4. `Uniform` - Black dotted line (no marker).
* **Chart Titles:**
* (a) `key-only: Tesla K40c (ECC off)`
* (b) `key-value: Tesla K40c (ECC off)`
* **Sub-captions:** `(a) Key-only` and `(b) Key-value` below each respective chart.
**Chart-Specific Y-Axis Ranges:**
* **Chart (a) Key-only:** Y-axis ranges from 4 to 12 ms, with major ticks at 4, 6, 8, 10, 12.
* **Chart (b) Key-value:** Y-axis ranges from 4 to 16 ms, with major ticks at 4, 8, 12, 16.
### Detailed Analysis
**Chart (a) Key-only:**
* **BMS (Red Circle):** Starts at ~3.9 ms (m=1). Shows a slow, steady increase until m=32 (~5.2 ms). Then increases sharply, reaching ~6.5 ms at m=64, ~9.0 ms at m=128, and ~11.6 ms at m=256. Trend: Exponential-like increase after m=32.
* **RB-Sort (Teal Triangle):** Starts at ~5.2 ms (m=1). Remains nearly flat until m=16 (~5.4 ms). Increases to ~5.9 ms at m=32, then jumps to ~9.0 ms at m=64. Plateaus at ~9.0 ms for m=128 and m=256. Trend: Step-function increase, plateauing after m=64.
* **Binomial (Solid Black Line):** Follows the RB-Sort line almost exactly for all data points. Its values are indistinguishable from RB-Sort in this chart.

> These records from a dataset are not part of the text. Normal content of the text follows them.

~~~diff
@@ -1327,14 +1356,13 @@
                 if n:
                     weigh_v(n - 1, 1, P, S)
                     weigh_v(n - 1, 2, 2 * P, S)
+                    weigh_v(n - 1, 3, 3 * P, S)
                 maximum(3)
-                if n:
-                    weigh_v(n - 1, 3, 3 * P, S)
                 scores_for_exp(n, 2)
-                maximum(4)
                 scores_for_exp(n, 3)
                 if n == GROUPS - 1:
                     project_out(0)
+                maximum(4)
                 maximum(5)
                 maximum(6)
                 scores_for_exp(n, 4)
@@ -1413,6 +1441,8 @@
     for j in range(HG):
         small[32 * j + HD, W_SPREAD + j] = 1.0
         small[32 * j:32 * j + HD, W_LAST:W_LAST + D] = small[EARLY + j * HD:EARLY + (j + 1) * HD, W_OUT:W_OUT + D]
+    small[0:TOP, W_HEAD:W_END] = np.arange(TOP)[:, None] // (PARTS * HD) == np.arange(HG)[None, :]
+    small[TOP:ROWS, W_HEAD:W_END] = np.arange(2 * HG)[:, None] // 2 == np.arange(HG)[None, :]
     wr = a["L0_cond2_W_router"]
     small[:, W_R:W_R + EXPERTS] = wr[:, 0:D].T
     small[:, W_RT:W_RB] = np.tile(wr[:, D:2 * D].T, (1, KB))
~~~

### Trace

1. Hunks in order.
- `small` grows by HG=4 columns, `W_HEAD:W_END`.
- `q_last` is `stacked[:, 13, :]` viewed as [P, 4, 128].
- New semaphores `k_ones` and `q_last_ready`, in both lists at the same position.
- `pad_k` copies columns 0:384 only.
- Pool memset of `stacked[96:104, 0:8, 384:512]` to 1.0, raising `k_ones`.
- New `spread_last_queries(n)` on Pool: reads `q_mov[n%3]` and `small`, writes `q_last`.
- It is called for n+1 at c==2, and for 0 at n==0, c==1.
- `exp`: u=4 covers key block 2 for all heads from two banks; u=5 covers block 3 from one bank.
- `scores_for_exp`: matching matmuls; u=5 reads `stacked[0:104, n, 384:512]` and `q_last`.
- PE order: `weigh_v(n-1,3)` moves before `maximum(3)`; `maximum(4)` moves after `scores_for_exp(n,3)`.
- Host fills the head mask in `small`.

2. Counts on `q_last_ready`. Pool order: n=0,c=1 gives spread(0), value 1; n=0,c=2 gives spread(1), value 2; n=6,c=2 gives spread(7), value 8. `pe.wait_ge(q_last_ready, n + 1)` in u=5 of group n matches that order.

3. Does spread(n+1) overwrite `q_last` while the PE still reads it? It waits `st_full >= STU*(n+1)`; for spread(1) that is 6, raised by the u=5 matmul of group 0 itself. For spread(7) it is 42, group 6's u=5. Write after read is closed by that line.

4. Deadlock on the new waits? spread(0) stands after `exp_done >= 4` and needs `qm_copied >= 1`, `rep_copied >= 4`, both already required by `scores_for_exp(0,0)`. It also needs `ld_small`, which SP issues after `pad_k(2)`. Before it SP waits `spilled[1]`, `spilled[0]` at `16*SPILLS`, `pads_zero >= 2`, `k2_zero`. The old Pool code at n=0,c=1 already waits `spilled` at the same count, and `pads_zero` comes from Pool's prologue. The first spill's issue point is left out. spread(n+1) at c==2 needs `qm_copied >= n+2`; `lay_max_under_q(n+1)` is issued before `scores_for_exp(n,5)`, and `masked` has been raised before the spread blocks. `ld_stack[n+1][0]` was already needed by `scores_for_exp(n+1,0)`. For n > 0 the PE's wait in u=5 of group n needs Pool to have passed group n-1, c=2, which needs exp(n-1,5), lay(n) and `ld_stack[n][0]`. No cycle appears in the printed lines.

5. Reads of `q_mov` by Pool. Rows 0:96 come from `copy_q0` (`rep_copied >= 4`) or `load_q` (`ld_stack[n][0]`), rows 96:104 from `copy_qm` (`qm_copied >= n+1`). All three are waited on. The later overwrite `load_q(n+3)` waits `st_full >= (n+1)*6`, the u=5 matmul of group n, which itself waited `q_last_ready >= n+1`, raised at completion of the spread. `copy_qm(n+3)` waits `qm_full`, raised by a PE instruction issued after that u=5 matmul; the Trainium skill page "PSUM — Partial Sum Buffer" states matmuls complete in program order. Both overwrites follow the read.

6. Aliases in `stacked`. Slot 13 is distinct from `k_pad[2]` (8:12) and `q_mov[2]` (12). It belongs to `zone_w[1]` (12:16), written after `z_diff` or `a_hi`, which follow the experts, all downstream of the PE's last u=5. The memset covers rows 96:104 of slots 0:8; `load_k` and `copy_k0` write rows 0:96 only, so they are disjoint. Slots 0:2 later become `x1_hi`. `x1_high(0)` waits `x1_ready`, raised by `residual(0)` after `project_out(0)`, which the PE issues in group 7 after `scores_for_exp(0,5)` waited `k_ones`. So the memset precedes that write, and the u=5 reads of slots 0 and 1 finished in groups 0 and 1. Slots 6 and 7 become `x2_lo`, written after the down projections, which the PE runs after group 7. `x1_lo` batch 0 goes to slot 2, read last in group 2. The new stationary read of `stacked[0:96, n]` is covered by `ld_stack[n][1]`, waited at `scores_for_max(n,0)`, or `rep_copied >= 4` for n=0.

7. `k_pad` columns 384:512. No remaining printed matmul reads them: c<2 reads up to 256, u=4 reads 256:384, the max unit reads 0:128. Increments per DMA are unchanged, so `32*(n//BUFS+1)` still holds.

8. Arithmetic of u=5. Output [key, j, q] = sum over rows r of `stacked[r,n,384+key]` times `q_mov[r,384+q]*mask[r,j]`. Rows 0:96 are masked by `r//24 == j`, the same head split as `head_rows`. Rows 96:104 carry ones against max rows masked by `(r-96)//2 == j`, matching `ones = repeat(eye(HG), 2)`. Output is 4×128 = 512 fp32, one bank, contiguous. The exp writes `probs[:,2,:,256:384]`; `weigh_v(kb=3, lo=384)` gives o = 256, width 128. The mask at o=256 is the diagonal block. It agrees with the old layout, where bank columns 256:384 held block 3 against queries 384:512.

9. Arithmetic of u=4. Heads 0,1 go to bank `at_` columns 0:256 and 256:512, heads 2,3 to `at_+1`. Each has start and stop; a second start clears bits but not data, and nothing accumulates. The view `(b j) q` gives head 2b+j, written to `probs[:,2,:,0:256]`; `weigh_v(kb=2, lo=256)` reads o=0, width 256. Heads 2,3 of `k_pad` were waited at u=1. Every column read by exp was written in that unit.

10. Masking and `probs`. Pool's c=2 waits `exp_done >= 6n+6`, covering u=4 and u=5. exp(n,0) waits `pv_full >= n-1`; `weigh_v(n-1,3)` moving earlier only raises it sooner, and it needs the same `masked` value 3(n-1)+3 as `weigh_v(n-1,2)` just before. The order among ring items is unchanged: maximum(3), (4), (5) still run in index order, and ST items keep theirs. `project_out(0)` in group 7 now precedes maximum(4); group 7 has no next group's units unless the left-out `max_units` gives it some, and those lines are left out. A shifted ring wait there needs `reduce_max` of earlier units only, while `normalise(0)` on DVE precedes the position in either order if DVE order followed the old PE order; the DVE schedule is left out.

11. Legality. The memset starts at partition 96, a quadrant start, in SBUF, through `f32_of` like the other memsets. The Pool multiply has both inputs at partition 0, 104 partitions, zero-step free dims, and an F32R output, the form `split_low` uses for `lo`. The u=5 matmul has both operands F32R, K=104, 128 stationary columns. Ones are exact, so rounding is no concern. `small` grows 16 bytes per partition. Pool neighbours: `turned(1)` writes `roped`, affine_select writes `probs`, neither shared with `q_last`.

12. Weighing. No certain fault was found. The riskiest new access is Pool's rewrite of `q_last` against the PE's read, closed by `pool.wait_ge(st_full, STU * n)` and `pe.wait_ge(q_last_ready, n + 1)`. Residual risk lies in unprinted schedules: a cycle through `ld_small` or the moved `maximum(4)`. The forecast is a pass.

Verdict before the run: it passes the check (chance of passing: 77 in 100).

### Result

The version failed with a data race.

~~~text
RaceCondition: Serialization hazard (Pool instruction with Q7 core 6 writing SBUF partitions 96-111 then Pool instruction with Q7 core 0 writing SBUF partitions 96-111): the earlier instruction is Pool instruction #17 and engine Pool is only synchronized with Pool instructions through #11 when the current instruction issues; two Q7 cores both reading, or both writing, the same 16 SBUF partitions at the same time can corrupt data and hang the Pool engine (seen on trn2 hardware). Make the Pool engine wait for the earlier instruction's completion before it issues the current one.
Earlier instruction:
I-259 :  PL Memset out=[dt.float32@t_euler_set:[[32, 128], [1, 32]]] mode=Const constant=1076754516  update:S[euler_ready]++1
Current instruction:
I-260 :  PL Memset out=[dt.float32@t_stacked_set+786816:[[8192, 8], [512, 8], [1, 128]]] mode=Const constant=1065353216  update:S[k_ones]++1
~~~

* **Uniform (Dotted Black Line):** Follows the BMS line almost exactly for all data points. Its values are indistinguishable from BMS in this chart.
**Chart (b) Key-value:**
* **BMS (Red Circle):** Starts at ~4.5 ms (m=1). Increases gradually to ~6.5 ms at m=32. Then increases more steeply to ~7.2 ms at m=64, ~10.5 ms at m=128, and ~15.5 ms at m=256. Trend: Accelerating increase.
* **RB-Sort (Teal Triangle):** Starts at ~11.2 ms (m=1). Remains flat until m=8 (~11.2 ms). Increases to ~12.0 ms at m=16, plateaus at ~12.2 ms for m=32, then jumps to ~14.5 ms at m=64. Increases further to ~17.5 ms at m=128 and ~18.0 ms at m=256. Trend: Stepwise increase with plateaus.
* **Binomial (Solid Black Line):** Again, follows the RB-Sort line almost exactly.
* **Uniform (Dotted Black Line):** Follows the BMS line almost exactly.
### Key Observations
1. **Performance Crossover:** In both charts, the BMS/Uniform pair starts faster (lower running time) than the RB-Sort/Binomial pair for small `m`. However, BMS/Uniform's running time grows more rapidly with `m`. In chart (a), they cross between m=64 and m=128. In chart (b), they cross between m=128 and m=256.
2. **Algorithm Pairing:** The performance of `BMS` is nearly identical to the `Uniform` distribution, and the performance of `RB-Sort` is nearly identical to the `Binomial` distribution in both workloads.
3. **Workload Impact:** The "Key-value" workload (chart b) results in higher absolute running times for all algorithms compared to the "Key-only" workload (chart a). The difference is most pronounced for the RB-Sort/Binomial pair at low `m`.
4. **Plateau Behavior:** RB-Sort/Binomial exhibit clear performance plateaus (e.g., m=1-16 in chart a; m=1-8 and m=16-32 in chart b), suggesting their performance is insensitive to bucket count within certain ranges.
### Interpretation
This data demonstrates a fundamental trade-off between two classes of sorting approaches on this GPU architecture. The **BMS/Uniform** approach has lower overhead for small numbers of buckets but scales poorly as the bucket count increases, likely due to increased memory access patterns or thread divergence. The **RB-Sort/Binomial** approach has higher initial overhead but scales better for larger bucket counts, with performance that is stable across certain ranges.
The near-perfect overlap between `BMS` and `Uniform`, and between `RB-Sort` and `Binomial`, strongly suggests that the performance characteristic is dominated by the underlying data distribution (Uniform vs. Binomial) rather than the specific algorithm name (BMS vs. RB-Sort) in this test. The choice between these approaches would depend on the expected operational range of `m`. For applications using fewer than ~64 buckets (key-only) or ~128 buckets (key-value), BMS/Uniform is preferable. For applications requiring more buckets, RB-Sort/Binomial becomes the better choice despite its higher initial cost. The "Key-value" workload adds a consistent performance penalty, likely due to the cost of moving and comparing paired data.